Questa Corte ha gia’ in piu’ occasioni stabilito, in cause dello stesso genere di quella odierna, che il divieto di proposizione di domande nuove sancito dall’articolo 345 c.p.c., per il giudizio d’appello, applicabile anche nel giudizio di rinvio, riguarda non soltanto le domande e le eccezioni in senso stretto, ma altresi’ le contestazioni in punto di fatto non esplicate in primo grado, poiche’ l’ammissione di simili contestazioni in secondo grado trasformerebbe il giudizio d’appello da mera revisio prioris instantiae in iudicium novum, modello quest’ultimo estraneo al vigente ordinamento processuale (cosi’ l’ordinanza 1 febbraio 2018, n. 2529, ma pure la sentenza 15 novembre 2016, n. 23199).
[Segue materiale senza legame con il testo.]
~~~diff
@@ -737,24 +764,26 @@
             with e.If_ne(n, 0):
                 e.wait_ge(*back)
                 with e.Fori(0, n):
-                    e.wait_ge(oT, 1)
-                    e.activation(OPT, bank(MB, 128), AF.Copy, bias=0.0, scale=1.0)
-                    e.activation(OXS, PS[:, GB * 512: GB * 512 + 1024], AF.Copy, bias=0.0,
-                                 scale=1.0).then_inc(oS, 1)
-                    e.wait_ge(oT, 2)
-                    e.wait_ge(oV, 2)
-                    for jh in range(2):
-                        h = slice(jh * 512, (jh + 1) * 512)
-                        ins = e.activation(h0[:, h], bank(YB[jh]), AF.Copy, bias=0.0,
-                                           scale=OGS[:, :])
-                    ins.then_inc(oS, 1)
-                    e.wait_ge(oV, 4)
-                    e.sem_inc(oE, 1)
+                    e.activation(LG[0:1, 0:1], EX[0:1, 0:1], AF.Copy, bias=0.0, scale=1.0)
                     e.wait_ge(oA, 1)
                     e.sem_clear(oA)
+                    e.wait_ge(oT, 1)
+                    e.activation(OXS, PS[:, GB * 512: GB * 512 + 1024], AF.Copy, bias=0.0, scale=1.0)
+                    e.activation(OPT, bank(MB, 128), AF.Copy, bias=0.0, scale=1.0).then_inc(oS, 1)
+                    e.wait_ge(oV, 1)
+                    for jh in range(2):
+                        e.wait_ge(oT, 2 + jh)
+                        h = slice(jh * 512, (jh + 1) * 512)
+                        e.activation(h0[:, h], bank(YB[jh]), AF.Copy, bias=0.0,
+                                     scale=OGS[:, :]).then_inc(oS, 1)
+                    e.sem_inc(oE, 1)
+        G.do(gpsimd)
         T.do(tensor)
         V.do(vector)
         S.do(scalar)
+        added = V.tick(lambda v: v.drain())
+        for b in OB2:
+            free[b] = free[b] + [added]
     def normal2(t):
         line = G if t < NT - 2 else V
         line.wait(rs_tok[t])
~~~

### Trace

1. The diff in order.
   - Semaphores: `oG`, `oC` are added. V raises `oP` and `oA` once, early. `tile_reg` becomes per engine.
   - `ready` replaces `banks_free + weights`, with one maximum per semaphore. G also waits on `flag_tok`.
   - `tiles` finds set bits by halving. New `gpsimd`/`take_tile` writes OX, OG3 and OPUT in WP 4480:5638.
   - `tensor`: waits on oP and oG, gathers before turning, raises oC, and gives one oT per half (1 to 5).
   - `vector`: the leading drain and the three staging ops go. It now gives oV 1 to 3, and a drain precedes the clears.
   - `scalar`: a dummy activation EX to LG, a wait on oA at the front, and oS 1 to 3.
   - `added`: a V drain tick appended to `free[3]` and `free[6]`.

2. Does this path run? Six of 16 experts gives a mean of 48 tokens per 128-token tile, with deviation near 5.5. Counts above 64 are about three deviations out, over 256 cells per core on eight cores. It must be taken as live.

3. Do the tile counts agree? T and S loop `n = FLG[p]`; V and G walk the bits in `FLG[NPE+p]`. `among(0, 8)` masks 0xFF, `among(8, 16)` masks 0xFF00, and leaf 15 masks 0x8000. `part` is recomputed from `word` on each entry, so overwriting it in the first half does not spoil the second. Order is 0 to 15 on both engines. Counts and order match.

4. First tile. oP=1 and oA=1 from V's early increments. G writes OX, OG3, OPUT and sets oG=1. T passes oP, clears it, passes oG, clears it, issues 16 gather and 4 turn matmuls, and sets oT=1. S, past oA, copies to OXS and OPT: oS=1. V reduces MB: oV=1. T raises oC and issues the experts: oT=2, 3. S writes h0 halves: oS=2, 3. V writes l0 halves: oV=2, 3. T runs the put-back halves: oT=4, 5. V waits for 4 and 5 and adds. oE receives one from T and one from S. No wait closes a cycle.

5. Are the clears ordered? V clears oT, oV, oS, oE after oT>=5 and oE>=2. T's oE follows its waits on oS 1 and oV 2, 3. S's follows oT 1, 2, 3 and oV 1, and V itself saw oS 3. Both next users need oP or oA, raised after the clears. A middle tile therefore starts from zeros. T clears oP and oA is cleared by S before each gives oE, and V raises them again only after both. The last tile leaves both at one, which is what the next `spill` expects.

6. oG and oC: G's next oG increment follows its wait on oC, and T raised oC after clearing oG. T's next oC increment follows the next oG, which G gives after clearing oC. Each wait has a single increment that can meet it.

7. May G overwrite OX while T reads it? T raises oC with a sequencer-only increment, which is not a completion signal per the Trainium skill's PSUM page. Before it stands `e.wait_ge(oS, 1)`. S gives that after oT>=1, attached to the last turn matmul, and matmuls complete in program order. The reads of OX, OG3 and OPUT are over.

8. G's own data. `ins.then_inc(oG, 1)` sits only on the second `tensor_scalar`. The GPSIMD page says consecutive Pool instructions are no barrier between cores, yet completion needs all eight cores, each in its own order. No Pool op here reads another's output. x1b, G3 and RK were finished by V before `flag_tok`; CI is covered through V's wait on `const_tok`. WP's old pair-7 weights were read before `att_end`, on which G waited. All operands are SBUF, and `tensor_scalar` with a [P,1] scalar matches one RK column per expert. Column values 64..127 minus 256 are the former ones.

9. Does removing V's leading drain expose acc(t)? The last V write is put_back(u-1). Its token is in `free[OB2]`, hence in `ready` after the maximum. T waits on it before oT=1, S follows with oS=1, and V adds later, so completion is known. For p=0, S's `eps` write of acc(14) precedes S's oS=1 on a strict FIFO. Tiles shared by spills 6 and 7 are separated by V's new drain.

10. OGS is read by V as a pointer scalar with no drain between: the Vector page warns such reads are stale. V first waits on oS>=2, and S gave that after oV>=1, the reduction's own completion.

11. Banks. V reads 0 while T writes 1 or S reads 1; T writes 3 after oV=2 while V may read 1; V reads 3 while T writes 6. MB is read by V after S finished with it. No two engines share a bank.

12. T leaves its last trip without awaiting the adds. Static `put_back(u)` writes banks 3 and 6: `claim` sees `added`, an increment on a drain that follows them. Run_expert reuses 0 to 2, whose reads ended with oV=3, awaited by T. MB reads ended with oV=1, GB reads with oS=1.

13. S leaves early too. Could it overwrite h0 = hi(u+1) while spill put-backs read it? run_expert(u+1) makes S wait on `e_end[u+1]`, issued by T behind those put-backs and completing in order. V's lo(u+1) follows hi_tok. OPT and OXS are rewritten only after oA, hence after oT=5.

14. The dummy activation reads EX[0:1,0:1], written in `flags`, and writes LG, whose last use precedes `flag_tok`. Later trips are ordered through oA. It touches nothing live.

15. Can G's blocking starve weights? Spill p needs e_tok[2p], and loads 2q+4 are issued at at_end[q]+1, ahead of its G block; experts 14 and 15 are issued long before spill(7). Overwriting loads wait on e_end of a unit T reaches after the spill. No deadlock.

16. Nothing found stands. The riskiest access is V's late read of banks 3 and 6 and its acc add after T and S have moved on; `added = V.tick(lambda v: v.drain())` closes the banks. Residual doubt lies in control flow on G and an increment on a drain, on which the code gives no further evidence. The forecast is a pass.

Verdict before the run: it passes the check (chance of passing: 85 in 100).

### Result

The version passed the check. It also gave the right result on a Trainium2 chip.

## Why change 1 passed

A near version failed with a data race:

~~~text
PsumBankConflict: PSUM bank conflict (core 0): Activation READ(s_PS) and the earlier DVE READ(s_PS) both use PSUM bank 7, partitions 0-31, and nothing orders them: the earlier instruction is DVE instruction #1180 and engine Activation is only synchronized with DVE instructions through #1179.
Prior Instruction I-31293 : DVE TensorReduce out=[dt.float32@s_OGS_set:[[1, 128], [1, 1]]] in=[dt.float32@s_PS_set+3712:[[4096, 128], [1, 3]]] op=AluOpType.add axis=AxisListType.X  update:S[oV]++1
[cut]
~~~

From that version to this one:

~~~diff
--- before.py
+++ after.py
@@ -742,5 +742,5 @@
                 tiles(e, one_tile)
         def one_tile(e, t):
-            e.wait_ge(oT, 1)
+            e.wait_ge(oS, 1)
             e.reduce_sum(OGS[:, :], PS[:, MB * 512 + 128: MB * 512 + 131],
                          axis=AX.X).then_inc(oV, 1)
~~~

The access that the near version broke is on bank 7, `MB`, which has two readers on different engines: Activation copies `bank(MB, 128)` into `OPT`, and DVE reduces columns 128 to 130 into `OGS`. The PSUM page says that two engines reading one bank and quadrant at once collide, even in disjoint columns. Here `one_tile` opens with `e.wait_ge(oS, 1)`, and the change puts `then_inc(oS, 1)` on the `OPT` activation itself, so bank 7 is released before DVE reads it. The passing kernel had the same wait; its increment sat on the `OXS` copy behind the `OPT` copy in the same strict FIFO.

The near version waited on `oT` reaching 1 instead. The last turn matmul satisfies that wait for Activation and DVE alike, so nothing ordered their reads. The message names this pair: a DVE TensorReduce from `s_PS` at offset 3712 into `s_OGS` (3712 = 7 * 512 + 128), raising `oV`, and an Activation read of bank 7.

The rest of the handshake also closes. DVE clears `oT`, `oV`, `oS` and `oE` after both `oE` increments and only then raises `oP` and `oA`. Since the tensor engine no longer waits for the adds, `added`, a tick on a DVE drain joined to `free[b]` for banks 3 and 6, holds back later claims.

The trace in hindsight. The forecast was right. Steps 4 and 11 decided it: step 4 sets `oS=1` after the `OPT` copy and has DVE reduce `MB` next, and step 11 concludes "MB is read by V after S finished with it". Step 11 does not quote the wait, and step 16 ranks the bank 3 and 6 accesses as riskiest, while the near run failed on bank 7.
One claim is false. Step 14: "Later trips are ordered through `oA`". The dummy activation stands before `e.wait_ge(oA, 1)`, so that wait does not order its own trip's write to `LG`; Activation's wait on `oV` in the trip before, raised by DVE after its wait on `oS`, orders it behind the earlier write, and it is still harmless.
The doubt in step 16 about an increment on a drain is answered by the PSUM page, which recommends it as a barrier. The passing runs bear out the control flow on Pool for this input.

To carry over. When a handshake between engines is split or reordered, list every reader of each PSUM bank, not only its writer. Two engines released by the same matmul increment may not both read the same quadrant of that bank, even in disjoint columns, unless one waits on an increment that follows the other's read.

E’ opportuno ricordare, inoltre – come questa Corte ha gia’ affermato in altre occasioni (v. l’ordinanza 21 ottobre 2019, n. 26814) – che il requisito della equipollenza richiesto dal Decreto Ministeriale citato, “non va compiuto in modo formale, e cioe’ badando unicamente alla corrispondenza nominale tra la specializzazione conseguita in Italia e quella comune a tutti od almeno due Paesi dell’Unione; ma va compiuto in base alla equivalenza sostanziale tra la specializzazione conseguita in Italia e quelle elencate nella Dir. n. 363 del 1975”.
Si tratta, cioe’, di un accertamento che deve necessariamente essere svolto nel contraddittorio delle parti e, tendenzialmente, in primo grado, proprio allo scopo di consentire l’indicazione delle necessarie prove, anche contrarie. Il che, d’altra parte, si spiega pensando che la questione, una volta posta, puo’ richiedere accertamenti di fatto. Ben potrebbe essere, infatti, che, nonostante l’apparente diversita’ nominale della specializzazione, gli esami superati e il tipo di corso superato diano conto della sostanziale identita’ con corsi simili o identici svolti in due o piu’ Stati membri dell’Unione Europea. Non a caso, infatti, le Sezioni Unite di questa Corte, nella sentenza 18 luglio 2018, n. 19107, hanno affermato, tra l’altro, che l’eccezione concernente la non conformita’ dei corsi frequentati rispetto alla normativa comunitaria deve essere “tempestivamente svolta in sede di merito, e presuppone anche accertamenti di fatto non consentiti in questo giudizio di legittimita’” (nello stesso senso, v. anche Sezioni Unite, sentenza 31 luglio 2018, n. 20348, in motivazione, punto n. 5).
Ne consegue che, per le ragioni ora indicate, deve concludersi che la Corte d’appello, esaminando in quella sede un’eccezione non tempestivamente sollevata in primo grado, ha violato gli articoli 345 e 112 c.p.c., come evidenziato nel primo motivo di ricorso.
4. Il secondo motivo di ricorso rimane assorbito.
5. Il ricorso, pertanto, e’ accolto e la sentenza impugnata e’ cassata. Il giudizio e’ rinviato alla Corte d’appello di Roma, in diversa composizione personale, la quale esaminera’ il merito dell’appello senza prendere in considerazione la suddetta eccezione tardiva.
Al giudice di rinvio e’ demandato anche il compito di liquidare le spese del presente giudizio di cassazione.

P.Q.M.

La Corte accoglie il primo motivo, assorbito il secondo, cassa la sentenza impugnata e rinvia alla Corte d’appello di Roma, in diversa composizione personale, anche per le spese del giudizio di cassazione.